== What you should do ==
How many lines of the data contain "axis"? Reply with the number alone.

== Material for this task ==
[Start of Attachment]

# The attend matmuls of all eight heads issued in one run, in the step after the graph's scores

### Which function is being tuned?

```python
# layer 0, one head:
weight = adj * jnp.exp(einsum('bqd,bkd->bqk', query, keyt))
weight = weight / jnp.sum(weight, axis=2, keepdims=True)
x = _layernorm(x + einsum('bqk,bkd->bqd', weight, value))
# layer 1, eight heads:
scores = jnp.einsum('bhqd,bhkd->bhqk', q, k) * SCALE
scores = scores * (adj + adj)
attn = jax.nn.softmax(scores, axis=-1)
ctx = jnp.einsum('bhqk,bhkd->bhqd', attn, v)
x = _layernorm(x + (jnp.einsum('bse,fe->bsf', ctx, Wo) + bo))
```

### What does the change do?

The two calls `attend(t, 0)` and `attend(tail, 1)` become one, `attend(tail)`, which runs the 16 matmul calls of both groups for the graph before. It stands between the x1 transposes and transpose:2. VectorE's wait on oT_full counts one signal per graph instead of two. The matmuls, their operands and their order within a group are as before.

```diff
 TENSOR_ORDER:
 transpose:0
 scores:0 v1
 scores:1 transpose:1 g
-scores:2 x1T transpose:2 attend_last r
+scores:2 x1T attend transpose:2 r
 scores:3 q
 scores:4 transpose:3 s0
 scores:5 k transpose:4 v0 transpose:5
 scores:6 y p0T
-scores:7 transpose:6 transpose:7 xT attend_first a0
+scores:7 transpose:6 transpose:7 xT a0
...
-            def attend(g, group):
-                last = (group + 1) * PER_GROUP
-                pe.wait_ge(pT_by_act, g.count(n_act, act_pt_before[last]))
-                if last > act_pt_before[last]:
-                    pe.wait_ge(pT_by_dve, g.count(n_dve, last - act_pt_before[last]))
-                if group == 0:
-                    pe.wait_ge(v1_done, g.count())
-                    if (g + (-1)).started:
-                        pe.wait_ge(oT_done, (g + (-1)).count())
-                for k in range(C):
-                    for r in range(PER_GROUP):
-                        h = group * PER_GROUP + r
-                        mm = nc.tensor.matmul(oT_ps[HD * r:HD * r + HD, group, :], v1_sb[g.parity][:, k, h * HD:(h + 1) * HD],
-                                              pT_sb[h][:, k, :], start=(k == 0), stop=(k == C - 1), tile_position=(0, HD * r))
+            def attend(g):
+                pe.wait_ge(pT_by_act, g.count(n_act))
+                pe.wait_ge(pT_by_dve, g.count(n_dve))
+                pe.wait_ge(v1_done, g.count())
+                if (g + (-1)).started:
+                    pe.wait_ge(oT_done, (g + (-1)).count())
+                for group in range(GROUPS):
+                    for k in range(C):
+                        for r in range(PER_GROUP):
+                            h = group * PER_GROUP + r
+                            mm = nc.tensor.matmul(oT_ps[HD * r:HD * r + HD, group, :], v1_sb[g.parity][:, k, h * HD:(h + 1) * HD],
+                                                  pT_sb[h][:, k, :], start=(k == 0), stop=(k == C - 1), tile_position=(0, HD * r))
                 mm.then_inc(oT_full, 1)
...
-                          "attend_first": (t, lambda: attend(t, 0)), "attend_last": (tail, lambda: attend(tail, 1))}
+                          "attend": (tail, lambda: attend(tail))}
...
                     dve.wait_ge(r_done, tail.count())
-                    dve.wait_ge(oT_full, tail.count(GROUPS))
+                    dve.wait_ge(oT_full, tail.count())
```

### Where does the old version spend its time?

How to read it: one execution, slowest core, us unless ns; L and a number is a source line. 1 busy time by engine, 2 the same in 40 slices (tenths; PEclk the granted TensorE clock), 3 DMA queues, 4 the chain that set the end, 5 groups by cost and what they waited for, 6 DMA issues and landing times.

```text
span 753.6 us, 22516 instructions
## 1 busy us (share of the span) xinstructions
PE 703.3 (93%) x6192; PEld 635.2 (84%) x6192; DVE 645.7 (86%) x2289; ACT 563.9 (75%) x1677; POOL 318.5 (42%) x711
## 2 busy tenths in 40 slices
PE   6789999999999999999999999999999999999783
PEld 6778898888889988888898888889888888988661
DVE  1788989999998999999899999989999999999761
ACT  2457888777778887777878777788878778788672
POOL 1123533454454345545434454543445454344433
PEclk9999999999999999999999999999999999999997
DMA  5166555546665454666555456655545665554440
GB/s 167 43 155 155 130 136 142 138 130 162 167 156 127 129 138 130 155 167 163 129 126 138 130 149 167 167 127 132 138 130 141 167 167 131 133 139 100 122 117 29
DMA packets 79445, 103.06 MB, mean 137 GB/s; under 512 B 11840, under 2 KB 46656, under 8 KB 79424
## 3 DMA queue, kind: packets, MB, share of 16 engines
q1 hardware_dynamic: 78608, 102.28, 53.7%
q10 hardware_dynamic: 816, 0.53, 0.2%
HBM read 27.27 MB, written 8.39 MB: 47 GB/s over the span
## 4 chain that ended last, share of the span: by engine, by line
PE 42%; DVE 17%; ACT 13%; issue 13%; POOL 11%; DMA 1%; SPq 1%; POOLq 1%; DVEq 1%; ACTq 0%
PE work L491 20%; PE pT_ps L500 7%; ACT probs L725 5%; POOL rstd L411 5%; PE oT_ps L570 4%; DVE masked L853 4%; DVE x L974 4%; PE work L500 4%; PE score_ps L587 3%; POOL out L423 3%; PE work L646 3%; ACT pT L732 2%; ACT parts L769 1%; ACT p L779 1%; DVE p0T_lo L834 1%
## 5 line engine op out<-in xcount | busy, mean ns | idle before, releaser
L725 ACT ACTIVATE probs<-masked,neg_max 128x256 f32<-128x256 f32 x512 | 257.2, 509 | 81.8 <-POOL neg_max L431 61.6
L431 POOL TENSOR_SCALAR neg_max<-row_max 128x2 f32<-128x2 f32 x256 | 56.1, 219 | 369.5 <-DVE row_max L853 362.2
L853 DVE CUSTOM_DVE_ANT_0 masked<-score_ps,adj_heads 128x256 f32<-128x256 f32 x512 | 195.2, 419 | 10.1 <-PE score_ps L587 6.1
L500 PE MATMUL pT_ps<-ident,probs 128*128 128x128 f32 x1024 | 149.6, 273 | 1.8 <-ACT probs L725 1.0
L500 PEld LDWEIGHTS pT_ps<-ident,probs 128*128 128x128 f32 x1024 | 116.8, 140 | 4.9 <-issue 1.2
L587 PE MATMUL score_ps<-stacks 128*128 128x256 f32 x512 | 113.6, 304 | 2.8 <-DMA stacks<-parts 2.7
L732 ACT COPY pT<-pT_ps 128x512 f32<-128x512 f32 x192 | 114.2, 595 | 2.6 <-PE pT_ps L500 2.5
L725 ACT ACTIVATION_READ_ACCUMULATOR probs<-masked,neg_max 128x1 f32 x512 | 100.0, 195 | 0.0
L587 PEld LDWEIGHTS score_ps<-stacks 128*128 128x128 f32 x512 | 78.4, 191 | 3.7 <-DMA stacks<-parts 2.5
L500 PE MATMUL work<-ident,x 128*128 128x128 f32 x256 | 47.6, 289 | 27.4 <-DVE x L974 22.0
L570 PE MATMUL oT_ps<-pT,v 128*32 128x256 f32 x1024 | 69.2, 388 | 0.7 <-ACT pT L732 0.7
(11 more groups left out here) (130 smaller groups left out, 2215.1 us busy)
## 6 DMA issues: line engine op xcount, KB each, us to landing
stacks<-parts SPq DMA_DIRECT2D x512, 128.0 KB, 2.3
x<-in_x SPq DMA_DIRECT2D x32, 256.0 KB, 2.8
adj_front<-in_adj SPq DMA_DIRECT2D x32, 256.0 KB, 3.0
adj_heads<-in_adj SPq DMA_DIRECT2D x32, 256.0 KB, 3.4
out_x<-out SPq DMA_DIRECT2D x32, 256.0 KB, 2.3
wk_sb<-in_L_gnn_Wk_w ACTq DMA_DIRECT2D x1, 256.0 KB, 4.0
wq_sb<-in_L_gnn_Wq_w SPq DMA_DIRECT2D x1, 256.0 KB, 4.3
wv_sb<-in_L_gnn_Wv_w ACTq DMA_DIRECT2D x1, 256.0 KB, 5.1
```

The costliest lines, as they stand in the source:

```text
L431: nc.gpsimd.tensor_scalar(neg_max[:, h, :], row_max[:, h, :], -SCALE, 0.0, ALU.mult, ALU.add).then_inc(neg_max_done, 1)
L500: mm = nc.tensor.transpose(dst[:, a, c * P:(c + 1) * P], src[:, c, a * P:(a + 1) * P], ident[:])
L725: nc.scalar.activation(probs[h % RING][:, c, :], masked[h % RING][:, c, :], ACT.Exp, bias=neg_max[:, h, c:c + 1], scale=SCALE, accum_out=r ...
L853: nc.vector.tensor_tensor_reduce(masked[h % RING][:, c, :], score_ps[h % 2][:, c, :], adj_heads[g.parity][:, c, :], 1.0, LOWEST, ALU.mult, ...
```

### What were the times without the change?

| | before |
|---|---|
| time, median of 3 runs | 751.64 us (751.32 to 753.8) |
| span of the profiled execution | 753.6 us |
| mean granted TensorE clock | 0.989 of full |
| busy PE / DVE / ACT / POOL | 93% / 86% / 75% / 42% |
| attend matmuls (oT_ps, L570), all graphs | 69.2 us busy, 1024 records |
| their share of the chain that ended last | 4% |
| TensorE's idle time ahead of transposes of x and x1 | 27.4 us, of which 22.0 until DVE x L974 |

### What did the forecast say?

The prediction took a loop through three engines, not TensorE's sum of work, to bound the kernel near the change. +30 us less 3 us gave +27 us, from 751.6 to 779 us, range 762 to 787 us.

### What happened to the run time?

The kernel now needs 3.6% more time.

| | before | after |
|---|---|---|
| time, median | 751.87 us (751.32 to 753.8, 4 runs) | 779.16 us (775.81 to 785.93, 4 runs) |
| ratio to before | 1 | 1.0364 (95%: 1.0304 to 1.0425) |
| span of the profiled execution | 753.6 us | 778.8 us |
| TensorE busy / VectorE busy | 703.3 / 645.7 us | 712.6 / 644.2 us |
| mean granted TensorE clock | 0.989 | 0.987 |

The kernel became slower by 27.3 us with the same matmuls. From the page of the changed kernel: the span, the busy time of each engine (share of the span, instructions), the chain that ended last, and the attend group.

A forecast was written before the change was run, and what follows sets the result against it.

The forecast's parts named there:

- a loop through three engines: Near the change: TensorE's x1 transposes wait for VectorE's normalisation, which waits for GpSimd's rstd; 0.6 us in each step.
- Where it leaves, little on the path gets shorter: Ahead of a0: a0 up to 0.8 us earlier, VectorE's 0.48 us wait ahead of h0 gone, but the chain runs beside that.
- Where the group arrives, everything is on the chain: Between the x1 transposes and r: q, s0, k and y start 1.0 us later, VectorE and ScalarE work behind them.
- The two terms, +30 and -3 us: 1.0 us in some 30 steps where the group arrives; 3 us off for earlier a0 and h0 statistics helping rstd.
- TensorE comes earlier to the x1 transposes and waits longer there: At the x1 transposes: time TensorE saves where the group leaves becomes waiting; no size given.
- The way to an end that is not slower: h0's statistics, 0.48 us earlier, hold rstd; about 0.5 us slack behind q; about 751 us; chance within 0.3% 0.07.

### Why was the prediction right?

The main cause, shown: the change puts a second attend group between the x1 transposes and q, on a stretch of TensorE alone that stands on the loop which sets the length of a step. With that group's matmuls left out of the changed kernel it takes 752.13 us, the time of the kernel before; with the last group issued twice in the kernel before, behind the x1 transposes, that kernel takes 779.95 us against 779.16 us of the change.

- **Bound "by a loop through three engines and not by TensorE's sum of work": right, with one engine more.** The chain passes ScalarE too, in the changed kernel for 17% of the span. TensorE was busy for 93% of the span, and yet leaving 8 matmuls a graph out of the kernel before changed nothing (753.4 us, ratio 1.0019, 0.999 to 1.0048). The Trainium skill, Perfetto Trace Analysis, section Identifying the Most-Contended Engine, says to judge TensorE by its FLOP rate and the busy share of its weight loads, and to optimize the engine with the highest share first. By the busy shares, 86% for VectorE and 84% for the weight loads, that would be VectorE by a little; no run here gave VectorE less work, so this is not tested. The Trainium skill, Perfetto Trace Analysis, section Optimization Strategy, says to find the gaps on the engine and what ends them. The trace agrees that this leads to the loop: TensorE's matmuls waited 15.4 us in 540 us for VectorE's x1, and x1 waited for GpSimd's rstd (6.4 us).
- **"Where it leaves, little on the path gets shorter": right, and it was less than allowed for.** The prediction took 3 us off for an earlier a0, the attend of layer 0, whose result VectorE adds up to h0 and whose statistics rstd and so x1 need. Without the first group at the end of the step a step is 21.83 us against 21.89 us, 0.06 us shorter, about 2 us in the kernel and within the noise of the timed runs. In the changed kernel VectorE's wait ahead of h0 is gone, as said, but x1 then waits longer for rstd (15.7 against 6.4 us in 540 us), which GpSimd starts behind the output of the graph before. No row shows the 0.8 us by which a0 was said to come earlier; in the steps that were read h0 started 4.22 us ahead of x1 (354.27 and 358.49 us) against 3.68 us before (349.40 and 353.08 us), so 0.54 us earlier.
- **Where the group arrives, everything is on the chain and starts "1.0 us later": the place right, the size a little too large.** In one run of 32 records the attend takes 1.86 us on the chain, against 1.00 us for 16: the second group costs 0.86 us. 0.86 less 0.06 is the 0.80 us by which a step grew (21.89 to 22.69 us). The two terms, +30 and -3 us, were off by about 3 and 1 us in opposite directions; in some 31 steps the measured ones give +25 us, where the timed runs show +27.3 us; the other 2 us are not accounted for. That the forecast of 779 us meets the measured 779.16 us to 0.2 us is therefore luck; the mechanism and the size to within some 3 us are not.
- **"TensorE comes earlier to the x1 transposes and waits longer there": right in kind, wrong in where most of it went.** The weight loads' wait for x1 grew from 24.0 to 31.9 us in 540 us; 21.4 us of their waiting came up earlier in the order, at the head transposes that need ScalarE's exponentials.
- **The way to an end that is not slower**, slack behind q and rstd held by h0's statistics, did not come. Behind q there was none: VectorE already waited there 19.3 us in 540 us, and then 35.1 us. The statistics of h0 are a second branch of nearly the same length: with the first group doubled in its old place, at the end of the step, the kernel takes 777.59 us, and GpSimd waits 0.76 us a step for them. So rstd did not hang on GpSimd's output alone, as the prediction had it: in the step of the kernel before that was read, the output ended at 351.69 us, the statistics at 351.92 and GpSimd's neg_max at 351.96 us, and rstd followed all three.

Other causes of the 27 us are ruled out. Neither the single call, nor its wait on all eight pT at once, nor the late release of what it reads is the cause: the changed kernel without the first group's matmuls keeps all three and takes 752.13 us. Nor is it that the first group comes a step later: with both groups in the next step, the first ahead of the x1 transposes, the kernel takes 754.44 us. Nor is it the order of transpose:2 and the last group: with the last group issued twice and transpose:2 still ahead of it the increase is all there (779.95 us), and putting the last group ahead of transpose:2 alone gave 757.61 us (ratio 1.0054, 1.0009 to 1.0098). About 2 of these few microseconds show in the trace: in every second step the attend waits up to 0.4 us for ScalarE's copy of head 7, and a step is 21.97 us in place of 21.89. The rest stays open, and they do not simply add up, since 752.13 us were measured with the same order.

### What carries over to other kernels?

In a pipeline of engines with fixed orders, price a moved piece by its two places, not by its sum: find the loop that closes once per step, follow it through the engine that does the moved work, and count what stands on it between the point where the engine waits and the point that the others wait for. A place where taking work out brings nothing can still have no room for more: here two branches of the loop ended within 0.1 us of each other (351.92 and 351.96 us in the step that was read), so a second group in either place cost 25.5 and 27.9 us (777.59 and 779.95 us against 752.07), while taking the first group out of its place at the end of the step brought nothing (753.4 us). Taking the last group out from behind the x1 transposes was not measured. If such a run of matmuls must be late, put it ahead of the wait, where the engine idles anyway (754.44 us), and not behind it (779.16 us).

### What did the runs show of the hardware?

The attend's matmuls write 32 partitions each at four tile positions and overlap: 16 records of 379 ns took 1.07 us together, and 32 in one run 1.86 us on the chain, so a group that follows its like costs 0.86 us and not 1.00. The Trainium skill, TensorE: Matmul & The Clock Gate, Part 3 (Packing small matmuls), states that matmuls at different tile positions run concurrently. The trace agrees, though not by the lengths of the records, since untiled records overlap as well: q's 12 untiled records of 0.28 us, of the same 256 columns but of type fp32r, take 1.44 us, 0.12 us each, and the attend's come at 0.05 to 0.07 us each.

[End of Attachment]

== Answer below ==
2